## HOW TO COMPLETE THIS TASK
Here is the task for the records below: repeat exactly the lines from the one with "import concourse.tile as tile" to the one with "U16 = mybir.dt.uint16", both included, and nothing else.
***** SUPPLIED RECORDS *****
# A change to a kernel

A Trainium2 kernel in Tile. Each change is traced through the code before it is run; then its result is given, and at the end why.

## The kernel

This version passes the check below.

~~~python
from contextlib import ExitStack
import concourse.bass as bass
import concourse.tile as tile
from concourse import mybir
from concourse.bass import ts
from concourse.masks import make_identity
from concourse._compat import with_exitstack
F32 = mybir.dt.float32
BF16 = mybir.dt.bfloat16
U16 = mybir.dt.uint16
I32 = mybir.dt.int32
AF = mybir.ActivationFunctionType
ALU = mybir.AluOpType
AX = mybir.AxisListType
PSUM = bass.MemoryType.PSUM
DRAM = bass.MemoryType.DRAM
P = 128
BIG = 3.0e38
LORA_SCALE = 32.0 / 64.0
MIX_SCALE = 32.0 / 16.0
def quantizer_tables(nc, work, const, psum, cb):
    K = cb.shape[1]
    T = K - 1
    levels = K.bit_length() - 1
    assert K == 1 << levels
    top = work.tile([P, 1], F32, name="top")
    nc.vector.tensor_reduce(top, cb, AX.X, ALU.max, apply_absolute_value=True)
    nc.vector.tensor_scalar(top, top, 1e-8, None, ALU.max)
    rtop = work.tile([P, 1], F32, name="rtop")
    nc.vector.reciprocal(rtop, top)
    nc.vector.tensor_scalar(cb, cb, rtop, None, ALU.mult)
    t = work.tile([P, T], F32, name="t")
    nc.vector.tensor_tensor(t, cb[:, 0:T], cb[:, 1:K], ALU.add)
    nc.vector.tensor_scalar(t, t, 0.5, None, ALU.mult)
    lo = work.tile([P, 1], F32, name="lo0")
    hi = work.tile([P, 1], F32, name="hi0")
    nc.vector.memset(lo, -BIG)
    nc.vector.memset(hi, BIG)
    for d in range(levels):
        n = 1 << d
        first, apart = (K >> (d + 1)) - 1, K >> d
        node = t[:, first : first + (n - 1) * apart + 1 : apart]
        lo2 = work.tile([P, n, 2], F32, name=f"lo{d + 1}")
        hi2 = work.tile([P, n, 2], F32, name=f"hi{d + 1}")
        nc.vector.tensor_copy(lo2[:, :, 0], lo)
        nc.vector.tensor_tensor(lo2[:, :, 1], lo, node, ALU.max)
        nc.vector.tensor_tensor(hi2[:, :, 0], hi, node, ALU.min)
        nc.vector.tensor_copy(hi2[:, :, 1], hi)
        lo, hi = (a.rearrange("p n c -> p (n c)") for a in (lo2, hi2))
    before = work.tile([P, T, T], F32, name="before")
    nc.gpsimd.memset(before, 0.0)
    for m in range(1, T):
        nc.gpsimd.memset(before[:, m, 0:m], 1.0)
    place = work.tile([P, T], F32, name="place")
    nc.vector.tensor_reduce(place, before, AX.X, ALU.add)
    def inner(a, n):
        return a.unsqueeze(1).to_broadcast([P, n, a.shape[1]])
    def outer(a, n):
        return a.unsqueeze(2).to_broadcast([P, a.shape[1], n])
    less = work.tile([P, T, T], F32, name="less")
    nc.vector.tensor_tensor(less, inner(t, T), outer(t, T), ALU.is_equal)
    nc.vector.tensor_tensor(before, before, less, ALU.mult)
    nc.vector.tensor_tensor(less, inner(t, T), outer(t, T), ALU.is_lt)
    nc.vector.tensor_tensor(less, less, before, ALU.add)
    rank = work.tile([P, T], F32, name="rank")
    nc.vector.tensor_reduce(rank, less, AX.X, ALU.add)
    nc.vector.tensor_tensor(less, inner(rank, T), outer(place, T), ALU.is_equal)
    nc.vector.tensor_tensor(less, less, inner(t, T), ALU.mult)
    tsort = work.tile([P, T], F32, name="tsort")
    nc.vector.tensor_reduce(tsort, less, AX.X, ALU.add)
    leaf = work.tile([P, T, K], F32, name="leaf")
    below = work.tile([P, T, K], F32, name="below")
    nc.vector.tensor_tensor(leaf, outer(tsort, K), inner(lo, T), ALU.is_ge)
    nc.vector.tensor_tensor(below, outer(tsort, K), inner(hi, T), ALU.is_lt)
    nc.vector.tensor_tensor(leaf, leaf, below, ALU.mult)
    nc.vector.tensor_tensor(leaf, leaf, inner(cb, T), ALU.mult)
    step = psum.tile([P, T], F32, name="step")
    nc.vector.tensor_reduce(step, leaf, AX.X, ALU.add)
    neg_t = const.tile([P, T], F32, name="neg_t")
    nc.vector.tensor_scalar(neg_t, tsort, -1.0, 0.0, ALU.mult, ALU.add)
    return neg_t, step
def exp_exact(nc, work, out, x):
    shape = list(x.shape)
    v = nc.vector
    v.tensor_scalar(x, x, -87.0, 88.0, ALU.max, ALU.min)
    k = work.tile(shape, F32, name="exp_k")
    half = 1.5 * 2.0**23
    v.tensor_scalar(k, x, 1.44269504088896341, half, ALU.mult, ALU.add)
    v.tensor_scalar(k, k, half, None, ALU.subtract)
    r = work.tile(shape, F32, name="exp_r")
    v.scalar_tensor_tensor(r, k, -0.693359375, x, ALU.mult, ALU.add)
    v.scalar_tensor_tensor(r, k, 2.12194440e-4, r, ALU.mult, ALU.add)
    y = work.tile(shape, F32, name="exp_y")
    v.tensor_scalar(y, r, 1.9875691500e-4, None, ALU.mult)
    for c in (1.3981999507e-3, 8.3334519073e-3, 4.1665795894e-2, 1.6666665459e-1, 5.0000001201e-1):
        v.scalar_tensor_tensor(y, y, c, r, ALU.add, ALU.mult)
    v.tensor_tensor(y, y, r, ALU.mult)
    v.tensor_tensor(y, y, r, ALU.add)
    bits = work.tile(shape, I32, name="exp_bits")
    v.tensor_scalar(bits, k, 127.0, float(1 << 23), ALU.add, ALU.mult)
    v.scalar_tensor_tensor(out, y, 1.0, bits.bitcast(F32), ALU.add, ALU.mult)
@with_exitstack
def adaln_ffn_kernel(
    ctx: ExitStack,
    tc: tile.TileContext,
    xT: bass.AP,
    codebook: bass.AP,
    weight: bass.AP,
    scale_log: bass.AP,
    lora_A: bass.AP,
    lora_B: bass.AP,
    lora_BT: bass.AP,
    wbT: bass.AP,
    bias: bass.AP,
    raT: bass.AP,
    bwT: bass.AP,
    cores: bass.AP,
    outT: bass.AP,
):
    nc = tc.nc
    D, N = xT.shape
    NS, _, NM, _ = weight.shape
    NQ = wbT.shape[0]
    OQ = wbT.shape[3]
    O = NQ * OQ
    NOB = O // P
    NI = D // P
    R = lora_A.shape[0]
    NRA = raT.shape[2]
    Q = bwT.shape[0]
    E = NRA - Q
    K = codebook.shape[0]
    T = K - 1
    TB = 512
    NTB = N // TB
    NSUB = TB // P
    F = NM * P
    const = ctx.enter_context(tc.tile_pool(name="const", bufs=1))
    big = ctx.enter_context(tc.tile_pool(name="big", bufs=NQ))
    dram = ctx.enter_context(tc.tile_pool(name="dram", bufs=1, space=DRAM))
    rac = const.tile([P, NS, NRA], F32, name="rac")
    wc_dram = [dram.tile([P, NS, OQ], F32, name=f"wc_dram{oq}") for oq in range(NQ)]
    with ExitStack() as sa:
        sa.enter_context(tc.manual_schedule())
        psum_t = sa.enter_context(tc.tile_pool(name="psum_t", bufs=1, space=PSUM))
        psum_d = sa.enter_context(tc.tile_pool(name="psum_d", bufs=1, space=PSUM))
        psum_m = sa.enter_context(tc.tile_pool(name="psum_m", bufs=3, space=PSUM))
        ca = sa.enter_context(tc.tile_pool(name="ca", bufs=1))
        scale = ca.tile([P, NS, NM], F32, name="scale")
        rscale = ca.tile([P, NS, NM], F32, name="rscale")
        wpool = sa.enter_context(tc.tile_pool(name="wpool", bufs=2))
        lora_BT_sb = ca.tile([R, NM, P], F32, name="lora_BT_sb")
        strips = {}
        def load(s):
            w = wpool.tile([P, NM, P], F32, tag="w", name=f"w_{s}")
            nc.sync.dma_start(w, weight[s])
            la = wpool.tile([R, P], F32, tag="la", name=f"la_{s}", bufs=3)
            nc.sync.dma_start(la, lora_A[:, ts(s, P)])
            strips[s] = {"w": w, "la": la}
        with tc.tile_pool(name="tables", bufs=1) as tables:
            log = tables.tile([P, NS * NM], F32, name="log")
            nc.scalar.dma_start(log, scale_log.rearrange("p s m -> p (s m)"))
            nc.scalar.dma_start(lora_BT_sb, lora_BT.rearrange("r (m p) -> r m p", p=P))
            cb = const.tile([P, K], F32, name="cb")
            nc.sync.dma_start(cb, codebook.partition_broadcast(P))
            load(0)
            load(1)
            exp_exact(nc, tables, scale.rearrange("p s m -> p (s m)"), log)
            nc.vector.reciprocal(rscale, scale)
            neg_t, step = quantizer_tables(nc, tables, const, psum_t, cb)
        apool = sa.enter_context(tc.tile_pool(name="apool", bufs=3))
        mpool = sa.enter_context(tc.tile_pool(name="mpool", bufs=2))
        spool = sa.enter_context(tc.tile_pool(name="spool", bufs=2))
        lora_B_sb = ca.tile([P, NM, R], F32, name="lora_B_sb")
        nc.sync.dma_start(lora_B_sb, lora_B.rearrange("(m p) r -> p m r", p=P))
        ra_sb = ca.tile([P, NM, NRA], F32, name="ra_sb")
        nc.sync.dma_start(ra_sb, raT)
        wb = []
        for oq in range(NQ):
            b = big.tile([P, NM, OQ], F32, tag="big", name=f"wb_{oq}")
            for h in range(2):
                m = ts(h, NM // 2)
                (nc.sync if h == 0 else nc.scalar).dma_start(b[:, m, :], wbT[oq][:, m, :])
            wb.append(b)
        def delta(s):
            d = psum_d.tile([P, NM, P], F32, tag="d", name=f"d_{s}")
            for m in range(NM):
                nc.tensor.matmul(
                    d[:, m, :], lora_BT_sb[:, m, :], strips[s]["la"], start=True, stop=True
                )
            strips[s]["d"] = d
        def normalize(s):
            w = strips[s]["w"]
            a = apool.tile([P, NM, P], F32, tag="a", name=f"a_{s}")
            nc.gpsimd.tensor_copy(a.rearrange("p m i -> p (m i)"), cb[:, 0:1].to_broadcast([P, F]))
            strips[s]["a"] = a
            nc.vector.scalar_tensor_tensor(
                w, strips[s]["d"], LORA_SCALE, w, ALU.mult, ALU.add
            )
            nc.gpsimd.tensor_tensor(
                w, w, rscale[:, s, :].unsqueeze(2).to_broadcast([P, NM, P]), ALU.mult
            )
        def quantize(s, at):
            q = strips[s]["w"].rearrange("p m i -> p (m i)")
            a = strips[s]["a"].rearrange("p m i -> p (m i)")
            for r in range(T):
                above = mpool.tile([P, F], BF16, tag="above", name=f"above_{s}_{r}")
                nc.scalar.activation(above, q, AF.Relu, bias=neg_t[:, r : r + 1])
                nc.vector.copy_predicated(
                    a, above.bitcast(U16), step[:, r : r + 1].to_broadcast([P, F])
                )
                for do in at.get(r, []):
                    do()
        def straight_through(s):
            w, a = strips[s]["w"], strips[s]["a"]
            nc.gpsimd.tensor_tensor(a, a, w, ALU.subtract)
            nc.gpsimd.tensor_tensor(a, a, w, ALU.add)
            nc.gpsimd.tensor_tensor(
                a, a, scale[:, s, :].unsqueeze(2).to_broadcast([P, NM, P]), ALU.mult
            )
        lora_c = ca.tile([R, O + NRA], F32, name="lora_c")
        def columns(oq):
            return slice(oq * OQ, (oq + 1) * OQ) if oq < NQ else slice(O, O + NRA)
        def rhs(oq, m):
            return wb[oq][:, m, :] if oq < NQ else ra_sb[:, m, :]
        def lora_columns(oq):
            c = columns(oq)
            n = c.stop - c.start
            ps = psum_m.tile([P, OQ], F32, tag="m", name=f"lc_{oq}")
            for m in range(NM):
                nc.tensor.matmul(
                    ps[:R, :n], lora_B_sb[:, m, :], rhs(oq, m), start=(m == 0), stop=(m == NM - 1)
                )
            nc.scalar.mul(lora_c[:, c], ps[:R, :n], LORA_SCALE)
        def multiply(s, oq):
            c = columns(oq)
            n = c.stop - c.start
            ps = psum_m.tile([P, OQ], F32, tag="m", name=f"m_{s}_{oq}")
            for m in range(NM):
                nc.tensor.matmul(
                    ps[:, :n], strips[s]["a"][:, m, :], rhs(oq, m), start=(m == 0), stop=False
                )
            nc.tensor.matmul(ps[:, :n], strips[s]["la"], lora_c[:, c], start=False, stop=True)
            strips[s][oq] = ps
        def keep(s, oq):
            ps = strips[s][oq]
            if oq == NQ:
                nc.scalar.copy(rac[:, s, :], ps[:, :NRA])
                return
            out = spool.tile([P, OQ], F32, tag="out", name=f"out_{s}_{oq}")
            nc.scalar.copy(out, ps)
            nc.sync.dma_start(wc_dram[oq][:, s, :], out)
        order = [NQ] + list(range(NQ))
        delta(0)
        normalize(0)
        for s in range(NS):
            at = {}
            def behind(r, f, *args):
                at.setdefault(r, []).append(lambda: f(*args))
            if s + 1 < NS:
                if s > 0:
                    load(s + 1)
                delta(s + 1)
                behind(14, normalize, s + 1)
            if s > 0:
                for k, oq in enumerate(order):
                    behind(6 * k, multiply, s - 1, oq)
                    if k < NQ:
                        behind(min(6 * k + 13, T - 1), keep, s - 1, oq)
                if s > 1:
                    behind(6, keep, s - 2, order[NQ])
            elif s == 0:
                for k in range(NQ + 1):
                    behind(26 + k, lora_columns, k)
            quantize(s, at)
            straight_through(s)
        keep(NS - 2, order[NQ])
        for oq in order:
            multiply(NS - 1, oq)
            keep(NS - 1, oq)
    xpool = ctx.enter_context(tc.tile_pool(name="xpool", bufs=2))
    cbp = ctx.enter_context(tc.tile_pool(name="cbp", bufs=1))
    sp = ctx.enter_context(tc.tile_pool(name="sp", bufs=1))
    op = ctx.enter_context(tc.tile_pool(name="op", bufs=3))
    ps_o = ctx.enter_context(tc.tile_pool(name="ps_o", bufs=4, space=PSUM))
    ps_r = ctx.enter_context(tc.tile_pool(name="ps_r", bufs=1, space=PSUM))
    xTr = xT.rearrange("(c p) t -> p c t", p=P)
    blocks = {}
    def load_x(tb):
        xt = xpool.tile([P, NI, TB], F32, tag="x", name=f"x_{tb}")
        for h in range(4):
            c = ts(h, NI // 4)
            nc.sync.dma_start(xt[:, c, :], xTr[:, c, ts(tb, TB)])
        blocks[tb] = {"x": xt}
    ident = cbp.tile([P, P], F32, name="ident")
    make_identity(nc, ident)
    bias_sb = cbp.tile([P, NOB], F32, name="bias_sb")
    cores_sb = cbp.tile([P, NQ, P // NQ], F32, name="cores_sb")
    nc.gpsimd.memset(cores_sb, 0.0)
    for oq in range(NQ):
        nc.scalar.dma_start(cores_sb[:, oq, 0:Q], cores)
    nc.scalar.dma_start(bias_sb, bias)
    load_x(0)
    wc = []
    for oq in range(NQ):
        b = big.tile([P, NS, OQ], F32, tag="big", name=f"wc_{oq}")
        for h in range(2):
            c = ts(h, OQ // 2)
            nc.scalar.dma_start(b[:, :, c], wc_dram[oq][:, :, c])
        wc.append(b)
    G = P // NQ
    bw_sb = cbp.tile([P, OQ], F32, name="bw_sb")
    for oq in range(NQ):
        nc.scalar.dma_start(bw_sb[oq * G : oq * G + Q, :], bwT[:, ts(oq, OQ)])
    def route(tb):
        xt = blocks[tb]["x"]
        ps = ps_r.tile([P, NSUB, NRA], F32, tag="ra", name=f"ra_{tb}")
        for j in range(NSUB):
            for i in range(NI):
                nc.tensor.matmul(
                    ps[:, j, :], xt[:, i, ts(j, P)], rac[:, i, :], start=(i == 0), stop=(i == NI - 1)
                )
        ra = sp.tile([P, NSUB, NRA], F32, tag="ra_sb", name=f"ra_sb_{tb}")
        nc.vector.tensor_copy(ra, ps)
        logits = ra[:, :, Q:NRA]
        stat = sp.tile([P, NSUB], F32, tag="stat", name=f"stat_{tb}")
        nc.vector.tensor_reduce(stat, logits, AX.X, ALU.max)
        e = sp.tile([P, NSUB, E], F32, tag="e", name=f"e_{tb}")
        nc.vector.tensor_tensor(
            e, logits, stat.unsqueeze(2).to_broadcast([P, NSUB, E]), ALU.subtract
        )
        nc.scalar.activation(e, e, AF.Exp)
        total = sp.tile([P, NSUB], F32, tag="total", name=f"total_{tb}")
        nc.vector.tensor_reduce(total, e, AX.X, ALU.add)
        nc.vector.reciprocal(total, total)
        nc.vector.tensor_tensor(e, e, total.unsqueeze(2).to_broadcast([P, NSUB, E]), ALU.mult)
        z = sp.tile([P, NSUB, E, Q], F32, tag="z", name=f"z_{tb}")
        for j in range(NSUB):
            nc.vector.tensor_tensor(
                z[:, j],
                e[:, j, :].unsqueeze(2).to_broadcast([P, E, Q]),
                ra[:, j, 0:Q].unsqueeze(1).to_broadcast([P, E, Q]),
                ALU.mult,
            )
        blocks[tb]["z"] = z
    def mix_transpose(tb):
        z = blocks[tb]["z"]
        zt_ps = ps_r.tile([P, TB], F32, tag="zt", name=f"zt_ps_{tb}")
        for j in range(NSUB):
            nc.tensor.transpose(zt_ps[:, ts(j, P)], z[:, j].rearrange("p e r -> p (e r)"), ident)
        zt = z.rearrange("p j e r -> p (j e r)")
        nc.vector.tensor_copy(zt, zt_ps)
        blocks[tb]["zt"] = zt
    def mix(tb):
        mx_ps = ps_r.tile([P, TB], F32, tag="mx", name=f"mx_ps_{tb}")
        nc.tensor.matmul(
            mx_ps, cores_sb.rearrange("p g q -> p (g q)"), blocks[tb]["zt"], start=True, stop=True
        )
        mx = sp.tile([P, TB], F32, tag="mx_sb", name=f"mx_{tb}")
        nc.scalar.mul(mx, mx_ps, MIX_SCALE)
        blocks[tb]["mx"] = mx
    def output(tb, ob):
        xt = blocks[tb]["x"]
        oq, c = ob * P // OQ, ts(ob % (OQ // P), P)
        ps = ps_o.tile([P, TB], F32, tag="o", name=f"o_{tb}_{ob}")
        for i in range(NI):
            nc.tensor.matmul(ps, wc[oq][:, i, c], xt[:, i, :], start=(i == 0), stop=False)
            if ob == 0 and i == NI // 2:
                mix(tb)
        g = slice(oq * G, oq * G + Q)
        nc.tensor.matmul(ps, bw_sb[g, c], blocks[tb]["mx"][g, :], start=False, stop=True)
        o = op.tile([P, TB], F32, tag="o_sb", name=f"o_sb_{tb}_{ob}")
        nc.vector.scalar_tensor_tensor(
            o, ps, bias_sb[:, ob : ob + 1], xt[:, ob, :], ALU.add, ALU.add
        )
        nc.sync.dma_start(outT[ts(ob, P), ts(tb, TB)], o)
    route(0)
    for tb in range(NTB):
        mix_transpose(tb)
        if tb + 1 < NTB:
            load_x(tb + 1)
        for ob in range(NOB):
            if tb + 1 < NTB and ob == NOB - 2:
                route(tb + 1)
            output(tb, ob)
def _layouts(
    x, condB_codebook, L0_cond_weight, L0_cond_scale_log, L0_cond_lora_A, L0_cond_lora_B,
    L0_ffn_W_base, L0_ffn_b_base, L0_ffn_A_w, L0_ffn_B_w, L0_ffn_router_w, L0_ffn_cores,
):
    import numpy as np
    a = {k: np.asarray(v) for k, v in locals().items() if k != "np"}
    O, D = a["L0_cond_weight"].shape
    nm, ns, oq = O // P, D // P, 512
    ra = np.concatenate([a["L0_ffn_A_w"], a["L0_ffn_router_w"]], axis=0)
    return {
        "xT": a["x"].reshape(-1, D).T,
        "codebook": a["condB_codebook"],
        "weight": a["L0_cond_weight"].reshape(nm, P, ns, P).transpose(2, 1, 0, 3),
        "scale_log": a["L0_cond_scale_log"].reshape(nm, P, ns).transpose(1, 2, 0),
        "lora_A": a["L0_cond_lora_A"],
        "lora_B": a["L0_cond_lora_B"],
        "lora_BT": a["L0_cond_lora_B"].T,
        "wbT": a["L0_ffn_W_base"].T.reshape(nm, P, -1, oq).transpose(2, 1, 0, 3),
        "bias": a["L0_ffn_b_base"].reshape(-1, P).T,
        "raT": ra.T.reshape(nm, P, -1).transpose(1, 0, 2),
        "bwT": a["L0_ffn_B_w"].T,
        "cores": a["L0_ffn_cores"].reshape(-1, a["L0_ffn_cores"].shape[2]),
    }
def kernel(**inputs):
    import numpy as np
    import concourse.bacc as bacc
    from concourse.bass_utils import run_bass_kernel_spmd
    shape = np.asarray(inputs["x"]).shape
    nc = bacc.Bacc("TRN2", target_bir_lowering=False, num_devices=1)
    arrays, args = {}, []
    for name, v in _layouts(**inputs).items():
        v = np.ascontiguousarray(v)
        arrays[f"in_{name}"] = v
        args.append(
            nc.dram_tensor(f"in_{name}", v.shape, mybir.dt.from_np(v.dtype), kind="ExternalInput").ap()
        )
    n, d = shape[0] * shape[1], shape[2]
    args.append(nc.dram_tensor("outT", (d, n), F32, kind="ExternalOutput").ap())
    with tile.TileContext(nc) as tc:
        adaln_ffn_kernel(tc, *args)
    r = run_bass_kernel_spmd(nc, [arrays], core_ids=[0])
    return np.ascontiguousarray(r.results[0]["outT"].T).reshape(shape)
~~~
*****
## TASK RESPONSE
import concourse.tile as tile
from concourse import mybir
from concourse.bass import ts
from concourse.masks import make_identity
from concourse._compat import with_exitstack
F32 = mybir.dt.float32
BF16 = mybir.dt.bfloat16
U16 = mybir.dt.uint16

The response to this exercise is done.